Stored items
==*==

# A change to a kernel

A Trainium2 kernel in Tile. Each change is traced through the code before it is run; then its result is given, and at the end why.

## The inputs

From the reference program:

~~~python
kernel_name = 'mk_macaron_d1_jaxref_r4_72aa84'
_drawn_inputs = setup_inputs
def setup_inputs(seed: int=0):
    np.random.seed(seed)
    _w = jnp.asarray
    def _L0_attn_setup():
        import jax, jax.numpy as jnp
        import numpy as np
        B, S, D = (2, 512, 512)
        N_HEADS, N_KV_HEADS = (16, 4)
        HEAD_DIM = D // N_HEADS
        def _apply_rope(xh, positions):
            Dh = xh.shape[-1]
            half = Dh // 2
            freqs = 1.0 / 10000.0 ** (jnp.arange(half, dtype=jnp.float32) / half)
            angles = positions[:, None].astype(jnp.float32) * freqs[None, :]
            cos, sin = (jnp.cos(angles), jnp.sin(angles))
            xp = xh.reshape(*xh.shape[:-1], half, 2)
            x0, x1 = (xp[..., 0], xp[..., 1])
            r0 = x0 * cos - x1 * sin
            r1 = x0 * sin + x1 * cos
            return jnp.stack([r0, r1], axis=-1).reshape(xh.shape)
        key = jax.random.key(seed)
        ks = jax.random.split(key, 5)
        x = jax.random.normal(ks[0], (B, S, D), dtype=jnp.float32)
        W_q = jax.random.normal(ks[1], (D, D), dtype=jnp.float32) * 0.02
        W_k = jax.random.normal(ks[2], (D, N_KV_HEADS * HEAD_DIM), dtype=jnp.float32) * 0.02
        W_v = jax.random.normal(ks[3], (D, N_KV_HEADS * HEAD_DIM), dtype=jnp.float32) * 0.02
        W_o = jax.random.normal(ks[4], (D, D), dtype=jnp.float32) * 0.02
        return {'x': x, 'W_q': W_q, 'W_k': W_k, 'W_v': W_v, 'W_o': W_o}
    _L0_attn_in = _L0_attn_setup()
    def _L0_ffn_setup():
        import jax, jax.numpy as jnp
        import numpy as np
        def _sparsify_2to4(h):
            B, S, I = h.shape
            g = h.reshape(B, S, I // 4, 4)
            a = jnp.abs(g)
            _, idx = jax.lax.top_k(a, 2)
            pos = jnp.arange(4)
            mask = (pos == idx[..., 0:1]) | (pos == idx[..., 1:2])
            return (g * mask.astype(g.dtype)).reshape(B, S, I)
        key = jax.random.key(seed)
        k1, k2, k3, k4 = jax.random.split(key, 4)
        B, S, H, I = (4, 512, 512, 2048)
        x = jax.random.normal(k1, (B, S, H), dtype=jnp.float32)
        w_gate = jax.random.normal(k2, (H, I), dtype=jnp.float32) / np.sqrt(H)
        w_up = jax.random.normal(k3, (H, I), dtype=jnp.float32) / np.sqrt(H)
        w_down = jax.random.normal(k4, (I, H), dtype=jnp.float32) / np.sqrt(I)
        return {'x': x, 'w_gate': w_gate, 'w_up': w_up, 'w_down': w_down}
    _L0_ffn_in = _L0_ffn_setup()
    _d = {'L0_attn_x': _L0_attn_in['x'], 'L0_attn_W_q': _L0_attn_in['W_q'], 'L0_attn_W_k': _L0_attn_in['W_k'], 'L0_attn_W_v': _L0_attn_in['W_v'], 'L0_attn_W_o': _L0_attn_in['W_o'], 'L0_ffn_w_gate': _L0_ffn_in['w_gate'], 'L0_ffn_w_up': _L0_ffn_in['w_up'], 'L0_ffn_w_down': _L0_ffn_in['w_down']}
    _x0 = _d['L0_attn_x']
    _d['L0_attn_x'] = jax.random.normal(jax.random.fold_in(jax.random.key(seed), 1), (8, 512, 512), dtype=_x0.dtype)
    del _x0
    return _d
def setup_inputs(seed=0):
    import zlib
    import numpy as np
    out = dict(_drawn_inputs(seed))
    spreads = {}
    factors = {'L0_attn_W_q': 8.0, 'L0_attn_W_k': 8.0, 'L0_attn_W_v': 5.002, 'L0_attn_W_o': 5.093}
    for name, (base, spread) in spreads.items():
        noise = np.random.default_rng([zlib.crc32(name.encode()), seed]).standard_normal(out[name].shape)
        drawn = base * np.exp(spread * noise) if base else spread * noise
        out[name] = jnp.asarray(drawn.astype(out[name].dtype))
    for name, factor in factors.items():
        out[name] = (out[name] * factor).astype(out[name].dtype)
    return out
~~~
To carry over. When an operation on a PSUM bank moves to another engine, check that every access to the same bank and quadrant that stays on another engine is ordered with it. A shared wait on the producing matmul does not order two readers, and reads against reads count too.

==*==

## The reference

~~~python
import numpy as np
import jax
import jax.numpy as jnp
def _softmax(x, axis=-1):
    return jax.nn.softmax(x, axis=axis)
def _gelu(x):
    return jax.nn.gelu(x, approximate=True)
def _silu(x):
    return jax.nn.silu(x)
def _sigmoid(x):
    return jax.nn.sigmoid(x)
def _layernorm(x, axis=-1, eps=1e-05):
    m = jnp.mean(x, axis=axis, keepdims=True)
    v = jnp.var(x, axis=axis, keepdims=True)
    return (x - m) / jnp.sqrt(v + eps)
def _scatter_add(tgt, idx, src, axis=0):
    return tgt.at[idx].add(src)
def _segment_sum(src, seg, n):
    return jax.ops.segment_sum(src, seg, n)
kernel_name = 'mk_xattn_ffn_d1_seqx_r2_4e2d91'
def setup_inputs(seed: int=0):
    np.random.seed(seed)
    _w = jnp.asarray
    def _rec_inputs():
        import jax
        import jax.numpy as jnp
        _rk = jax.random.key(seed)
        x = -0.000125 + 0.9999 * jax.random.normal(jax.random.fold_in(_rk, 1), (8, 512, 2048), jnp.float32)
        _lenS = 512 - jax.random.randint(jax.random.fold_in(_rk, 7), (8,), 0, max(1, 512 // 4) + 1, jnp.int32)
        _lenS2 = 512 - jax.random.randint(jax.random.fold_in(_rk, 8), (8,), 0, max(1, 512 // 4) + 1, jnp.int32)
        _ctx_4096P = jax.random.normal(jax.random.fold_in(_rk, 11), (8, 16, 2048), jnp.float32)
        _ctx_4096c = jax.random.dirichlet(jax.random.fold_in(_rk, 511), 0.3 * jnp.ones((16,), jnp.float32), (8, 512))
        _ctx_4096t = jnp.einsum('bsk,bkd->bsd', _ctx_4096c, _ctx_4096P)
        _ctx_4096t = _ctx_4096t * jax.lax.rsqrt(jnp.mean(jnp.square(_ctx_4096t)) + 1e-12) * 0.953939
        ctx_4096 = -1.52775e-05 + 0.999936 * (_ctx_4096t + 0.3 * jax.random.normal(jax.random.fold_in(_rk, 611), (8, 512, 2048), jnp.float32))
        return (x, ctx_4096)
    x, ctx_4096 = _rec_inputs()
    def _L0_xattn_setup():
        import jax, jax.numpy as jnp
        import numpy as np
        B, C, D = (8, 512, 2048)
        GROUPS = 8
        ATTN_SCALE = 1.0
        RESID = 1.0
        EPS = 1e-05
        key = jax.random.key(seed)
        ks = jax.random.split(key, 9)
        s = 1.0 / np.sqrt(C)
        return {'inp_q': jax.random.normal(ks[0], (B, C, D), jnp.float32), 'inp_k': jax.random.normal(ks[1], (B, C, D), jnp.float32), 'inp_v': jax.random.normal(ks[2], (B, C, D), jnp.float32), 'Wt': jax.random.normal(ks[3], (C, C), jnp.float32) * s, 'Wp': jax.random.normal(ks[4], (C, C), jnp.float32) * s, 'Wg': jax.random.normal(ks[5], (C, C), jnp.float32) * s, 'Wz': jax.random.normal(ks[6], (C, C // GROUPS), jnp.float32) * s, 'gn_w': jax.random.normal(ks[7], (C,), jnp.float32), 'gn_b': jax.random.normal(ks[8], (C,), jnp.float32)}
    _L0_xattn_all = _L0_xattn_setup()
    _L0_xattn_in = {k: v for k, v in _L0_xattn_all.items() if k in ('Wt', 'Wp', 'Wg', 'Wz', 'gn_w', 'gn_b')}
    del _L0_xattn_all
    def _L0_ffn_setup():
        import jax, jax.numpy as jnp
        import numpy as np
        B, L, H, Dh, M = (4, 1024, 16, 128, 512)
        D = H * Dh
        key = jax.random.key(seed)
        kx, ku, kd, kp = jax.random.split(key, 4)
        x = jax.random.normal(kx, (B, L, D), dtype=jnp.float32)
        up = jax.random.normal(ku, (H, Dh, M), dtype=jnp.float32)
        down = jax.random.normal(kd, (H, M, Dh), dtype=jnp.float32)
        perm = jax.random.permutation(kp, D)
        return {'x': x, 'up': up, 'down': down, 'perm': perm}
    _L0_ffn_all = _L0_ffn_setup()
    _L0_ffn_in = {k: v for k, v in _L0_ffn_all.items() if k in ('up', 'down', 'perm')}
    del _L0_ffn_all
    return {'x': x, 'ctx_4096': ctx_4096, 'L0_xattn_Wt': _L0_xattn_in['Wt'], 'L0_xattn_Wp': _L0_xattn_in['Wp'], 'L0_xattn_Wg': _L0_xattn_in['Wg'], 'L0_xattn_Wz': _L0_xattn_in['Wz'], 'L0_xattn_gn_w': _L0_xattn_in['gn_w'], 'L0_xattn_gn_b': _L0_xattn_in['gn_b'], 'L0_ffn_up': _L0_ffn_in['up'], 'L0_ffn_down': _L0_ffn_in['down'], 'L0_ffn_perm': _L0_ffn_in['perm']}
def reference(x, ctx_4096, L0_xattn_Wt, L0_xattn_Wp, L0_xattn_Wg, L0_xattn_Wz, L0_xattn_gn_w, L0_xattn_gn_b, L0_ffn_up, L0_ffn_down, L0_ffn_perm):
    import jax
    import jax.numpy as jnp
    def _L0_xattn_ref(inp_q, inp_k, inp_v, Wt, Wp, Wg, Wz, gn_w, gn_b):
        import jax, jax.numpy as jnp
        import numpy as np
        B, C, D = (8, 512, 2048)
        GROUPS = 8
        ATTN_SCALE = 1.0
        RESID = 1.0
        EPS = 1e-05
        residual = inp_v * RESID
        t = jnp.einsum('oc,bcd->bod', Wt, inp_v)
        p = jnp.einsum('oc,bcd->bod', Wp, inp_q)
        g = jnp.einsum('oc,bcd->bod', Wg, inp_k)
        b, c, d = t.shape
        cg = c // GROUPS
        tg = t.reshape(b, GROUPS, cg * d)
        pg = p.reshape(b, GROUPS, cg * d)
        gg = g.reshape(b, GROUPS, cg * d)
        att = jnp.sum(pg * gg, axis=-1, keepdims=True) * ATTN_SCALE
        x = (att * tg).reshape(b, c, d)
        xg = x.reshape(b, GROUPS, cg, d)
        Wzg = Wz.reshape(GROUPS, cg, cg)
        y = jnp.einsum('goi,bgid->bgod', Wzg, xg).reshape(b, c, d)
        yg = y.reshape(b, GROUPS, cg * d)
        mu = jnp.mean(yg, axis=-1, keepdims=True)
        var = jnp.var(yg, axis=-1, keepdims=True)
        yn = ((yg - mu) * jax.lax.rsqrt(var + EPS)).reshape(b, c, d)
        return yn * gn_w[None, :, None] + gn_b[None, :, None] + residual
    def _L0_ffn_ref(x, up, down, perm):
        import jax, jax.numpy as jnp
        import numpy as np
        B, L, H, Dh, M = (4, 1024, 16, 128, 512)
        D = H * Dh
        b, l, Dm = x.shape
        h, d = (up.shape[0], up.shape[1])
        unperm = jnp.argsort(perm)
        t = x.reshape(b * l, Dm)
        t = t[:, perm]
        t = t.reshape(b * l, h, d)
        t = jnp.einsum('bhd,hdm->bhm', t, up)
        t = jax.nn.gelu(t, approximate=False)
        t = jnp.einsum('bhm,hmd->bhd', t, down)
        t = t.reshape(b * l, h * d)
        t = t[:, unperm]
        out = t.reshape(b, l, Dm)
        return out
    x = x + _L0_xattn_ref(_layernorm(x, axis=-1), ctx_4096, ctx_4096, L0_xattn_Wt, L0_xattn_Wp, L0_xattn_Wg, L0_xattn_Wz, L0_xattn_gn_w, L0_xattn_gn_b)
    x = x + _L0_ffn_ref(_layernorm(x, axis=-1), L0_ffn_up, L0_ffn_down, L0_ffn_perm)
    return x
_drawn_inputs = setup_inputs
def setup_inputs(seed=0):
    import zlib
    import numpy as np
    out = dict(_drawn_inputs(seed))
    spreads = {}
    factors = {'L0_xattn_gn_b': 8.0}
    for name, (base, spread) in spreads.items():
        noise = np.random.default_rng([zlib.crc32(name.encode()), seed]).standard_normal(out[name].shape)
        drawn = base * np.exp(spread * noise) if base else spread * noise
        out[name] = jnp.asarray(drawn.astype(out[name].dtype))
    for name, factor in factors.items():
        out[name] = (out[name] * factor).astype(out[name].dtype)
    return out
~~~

==*==

**TASK TO COMPLETE:**
Pick from the records each line that contains the word "change" and show it.

**RESPONSE BOX:**
# A change to a kernel
A Trainium2 kernel in Tile. Each change is traced through the code before it is run; then its result is given, and at the end why.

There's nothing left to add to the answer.